The device’s architecture helps enable designers to increase system accuracy and stability for end equipment such as hybrid electric vehicle/electric vehicle (HEV/EV) traction inverters, electric power steering, integrated start-stop generators, industrial alternating current (AC) servo motor control and robotic arm control.
The PGA411-Q1 offers:
- A high level of integration, saving PCB space by up to 50%; its integrated exciter amplifier, high-voltage boost power supply with short protection, and programmable fault detection thresholds and filters support a wide range of 4-Vrms and 7-Vrms resolver sensors and often eliminate the need for external circuitry.

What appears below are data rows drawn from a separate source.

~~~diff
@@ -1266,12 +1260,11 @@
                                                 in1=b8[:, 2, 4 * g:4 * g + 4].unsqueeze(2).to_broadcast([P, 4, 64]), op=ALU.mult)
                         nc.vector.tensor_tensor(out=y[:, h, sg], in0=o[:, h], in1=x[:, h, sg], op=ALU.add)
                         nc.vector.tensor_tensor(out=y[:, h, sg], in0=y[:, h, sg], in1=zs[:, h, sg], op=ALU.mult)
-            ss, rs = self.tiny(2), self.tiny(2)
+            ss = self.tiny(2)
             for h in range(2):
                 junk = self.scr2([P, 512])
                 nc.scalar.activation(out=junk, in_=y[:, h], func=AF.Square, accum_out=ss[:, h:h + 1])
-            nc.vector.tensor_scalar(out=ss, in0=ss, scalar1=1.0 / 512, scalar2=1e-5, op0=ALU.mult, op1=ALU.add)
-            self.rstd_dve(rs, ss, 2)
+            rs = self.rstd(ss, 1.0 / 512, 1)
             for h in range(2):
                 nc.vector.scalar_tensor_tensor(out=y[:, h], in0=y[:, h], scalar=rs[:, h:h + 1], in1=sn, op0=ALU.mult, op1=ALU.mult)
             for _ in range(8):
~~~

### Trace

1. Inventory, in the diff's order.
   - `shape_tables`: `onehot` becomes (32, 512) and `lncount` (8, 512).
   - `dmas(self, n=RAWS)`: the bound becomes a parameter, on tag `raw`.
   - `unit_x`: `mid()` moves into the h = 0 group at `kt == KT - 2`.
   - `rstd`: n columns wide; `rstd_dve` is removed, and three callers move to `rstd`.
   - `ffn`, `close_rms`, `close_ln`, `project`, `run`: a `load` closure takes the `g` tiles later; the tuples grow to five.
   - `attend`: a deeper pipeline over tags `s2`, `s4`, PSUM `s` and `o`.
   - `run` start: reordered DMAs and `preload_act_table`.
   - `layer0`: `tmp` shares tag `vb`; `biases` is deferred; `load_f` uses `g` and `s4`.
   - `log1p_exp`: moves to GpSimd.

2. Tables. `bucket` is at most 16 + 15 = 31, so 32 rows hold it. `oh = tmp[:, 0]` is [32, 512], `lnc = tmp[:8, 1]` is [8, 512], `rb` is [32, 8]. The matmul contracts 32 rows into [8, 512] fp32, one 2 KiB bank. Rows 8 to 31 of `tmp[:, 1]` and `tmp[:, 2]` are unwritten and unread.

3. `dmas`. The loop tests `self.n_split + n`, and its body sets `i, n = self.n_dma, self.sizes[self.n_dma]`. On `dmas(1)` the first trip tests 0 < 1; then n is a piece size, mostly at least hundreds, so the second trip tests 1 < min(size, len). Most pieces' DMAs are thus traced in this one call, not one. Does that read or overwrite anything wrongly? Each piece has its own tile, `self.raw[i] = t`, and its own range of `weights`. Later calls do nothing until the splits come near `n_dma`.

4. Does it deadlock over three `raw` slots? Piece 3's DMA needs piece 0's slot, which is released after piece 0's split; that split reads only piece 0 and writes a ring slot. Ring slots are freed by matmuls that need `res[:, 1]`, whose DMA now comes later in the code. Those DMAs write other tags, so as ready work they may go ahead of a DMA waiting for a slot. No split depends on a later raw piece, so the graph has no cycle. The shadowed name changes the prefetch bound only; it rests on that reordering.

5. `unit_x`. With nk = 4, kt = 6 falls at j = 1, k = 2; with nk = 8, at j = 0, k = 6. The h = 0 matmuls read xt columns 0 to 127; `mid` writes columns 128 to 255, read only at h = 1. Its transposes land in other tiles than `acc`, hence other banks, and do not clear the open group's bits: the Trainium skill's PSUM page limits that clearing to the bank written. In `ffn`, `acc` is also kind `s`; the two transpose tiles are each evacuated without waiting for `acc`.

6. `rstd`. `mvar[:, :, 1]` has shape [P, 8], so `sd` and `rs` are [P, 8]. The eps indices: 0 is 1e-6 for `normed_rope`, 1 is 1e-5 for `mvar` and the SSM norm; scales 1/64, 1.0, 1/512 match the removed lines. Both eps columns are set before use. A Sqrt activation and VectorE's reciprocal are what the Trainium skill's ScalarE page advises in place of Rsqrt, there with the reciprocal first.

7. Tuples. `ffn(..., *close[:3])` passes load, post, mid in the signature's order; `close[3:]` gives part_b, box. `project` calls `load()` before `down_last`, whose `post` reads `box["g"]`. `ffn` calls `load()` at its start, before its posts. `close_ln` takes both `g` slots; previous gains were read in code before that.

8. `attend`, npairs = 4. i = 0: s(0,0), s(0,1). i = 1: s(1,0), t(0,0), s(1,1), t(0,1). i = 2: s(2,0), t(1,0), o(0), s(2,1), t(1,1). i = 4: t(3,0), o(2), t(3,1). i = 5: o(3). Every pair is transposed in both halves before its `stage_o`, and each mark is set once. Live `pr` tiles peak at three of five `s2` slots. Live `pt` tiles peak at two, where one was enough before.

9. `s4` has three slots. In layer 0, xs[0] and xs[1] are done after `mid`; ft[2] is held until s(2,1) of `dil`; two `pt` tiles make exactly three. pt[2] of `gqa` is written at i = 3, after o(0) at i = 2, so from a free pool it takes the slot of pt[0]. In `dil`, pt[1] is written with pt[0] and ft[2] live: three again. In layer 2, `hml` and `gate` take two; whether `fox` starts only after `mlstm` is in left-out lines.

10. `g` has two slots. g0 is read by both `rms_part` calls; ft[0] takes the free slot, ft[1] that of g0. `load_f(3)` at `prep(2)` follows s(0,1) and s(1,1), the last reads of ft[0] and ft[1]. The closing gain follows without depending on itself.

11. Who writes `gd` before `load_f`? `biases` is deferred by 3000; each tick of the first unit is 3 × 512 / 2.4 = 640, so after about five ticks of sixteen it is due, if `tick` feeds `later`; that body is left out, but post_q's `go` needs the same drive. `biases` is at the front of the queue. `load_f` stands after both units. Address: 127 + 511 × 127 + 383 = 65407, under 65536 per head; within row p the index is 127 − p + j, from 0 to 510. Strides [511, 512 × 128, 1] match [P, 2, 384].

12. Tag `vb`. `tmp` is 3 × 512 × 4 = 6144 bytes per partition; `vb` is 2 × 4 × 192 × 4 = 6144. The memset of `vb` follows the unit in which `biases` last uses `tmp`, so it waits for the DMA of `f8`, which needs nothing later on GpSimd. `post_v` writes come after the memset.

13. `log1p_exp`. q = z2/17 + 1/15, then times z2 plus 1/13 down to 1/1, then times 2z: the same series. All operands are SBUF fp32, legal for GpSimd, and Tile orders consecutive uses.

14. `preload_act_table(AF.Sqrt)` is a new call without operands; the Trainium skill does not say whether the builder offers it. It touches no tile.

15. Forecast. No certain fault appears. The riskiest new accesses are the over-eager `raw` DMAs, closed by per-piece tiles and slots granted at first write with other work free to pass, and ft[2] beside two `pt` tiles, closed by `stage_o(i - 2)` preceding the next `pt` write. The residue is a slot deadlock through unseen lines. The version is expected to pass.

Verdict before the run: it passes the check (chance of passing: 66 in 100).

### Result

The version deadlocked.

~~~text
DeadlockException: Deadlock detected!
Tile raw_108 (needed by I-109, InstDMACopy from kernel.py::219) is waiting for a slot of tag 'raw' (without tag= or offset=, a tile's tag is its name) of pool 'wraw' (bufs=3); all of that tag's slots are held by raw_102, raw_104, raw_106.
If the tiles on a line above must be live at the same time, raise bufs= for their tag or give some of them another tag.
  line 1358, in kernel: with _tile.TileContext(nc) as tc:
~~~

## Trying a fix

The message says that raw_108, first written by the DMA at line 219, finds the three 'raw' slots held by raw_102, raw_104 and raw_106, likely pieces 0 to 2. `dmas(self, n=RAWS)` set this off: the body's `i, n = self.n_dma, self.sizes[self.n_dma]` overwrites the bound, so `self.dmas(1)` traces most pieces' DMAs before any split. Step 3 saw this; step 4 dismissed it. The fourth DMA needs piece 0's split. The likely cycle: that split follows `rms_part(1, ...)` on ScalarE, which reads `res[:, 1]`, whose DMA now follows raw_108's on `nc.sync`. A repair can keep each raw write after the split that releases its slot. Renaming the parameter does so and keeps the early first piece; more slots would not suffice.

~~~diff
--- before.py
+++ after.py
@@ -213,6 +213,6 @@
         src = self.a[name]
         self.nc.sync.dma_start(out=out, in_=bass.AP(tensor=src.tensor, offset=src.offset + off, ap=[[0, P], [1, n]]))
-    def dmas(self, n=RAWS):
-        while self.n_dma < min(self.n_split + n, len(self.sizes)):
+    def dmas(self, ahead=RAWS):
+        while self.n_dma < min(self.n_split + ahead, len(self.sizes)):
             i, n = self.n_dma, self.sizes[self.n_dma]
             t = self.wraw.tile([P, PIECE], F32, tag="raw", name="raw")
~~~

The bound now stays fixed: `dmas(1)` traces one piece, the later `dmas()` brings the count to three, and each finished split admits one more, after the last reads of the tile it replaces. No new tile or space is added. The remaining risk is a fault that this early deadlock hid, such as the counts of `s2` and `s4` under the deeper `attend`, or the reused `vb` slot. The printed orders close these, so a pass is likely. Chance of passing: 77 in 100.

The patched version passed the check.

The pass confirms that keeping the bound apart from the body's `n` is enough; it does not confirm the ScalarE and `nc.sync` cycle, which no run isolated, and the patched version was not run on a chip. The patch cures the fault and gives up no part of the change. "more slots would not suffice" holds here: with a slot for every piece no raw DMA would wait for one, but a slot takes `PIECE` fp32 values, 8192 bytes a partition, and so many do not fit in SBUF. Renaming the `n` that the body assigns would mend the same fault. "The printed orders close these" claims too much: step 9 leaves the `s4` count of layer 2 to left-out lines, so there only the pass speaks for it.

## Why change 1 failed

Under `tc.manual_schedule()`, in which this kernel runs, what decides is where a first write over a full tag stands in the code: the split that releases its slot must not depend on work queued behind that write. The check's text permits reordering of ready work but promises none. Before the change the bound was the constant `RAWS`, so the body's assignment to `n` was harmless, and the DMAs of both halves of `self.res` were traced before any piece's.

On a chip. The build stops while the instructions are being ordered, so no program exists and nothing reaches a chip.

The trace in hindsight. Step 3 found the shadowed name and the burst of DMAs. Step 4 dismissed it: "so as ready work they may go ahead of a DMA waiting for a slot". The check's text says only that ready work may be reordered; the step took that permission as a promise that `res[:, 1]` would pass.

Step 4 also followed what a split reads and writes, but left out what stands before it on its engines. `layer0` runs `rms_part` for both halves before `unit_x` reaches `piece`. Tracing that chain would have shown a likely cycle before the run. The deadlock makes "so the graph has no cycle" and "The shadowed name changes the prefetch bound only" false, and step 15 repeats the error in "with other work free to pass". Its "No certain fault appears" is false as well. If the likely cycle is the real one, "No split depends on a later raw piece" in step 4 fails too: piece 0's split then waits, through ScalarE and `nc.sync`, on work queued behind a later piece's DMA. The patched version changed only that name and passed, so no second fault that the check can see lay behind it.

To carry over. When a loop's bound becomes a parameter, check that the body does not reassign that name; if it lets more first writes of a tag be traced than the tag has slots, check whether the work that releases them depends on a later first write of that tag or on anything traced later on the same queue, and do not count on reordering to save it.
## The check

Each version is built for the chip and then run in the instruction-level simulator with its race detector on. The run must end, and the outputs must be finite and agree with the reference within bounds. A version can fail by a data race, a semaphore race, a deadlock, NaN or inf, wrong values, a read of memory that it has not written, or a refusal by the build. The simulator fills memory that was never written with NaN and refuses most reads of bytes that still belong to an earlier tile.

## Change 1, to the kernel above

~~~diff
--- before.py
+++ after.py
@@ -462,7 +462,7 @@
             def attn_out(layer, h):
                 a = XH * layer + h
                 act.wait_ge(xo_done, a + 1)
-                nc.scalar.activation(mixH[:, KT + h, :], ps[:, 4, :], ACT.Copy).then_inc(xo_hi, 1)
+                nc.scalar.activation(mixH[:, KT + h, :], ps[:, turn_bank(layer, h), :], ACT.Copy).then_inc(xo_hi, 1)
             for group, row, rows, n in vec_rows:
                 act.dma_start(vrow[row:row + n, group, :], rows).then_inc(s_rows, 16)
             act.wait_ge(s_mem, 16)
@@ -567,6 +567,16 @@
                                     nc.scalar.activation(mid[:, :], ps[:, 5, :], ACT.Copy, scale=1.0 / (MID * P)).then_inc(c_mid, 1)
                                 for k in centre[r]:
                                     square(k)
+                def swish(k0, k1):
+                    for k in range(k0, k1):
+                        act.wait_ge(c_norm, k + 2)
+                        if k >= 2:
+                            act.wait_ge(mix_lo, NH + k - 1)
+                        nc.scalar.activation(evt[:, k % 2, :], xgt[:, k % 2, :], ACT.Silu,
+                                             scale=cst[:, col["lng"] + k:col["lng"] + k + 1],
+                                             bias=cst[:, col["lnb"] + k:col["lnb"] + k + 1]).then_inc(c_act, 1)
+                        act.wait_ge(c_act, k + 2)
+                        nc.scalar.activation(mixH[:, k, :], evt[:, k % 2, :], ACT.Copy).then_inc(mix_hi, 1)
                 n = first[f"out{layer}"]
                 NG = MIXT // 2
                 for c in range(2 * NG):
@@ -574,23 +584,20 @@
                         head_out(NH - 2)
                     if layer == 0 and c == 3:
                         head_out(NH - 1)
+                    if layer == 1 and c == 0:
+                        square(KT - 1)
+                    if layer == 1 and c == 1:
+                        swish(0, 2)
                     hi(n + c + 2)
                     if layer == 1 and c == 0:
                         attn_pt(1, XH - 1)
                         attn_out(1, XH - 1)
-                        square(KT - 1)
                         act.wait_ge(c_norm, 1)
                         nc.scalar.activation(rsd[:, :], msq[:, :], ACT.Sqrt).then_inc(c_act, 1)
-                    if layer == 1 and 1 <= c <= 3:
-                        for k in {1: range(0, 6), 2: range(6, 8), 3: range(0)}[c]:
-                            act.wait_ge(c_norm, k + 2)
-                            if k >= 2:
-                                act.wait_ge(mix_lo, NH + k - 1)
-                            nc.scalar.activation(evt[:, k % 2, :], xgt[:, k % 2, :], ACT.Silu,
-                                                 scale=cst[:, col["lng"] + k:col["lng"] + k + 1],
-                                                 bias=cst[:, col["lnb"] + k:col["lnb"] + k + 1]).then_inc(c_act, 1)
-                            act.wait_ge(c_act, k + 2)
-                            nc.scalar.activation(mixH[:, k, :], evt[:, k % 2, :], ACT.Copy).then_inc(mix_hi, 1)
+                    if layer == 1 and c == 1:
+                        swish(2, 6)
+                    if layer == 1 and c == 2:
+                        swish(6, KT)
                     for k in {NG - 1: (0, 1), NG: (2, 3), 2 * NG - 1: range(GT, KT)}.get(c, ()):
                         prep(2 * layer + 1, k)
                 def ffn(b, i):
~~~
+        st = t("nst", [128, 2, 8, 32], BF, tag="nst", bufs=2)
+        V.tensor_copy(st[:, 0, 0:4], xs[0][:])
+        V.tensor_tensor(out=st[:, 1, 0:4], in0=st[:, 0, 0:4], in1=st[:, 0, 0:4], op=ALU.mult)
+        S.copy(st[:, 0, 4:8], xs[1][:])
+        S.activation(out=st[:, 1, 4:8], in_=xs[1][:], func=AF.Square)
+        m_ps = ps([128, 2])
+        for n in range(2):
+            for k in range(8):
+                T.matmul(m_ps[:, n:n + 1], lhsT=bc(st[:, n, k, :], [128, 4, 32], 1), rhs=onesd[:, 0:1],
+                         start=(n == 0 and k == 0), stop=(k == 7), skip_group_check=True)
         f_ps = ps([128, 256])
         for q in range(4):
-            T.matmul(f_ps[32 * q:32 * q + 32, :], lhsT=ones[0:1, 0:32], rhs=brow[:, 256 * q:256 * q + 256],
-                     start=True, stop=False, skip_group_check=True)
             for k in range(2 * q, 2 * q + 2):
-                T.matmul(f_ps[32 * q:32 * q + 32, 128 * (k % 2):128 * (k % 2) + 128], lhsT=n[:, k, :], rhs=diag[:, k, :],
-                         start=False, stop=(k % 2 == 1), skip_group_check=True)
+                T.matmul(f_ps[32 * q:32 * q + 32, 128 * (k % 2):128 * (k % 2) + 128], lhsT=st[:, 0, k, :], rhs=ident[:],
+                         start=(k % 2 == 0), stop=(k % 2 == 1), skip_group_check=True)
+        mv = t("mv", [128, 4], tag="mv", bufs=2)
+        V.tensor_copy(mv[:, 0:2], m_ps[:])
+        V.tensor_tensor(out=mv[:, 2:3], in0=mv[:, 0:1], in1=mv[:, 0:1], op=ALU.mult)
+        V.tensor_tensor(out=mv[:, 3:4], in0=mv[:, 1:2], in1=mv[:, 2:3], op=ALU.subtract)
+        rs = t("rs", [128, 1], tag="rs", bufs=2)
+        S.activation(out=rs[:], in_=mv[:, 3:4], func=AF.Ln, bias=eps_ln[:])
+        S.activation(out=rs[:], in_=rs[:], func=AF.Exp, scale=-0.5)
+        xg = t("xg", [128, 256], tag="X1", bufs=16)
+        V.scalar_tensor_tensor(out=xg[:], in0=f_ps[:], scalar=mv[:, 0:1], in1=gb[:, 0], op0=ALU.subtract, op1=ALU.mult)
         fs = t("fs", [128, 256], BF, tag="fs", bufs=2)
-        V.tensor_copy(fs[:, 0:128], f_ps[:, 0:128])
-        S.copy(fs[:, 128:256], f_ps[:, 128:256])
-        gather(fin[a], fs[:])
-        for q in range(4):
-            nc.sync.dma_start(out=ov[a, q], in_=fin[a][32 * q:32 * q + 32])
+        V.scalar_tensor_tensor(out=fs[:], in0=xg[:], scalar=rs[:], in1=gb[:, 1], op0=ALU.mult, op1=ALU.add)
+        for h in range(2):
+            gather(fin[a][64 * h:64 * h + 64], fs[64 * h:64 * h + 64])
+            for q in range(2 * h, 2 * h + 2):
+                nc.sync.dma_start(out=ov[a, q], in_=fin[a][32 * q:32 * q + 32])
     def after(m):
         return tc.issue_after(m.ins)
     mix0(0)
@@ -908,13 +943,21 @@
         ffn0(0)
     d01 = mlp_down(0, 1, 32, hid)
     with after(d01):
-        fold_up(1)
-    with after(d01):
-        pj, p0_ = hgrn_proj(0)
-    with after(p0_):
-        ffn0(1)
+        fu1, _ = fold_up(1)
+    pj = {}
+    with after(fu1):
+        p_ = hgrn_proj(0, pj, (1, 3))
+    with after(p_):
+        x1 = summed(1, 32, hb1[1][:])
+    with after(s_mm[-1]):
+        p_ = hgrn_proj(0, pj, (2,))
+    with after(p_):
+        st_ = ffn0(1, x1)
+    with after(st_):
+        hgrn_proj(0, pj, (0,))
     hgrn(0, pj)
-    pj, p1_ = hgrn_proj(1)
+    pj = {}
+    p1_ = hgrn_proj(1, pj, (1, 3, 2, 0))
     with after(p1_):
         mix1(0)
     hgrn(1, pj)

- Advanced functional safety features: The integrated built-in self-test (BIST) performs an analogue and logic component self-check automatically upon startup, enabling enhanced latent fault coverage. The self-test and built-in diagnostics, TI says, largely eliminate the need for external protection and enable engineers to develop systems that meet Automotive Safety Integrity Level (ASIL) D functional safety certification for International Organization for Standardization (ISO) 26262.
- System stability and accuracy: The device architecture provides overvoltage, undervoltage and thermal protections, including separation of the high-current and high-voltage blocks from other parts of the device, like the analogue front end (AFE), which are highly susceptible to damage. The AFE’s integrated comparators remove the need for an external analogue-to-digital converter, which helps enable stability by reducing the effects of quantization noise on the input signals from the sensor.
- Built-in programmable features such as an internal clock, AFE, and increased diagnostics and protection enable engineers to scale the device to fit a range of resolver sensors and system needs. Designers can easily change internal parameters and move to a new platform design without the extensive engineering effort typically required to redesign hardware or debug a new system.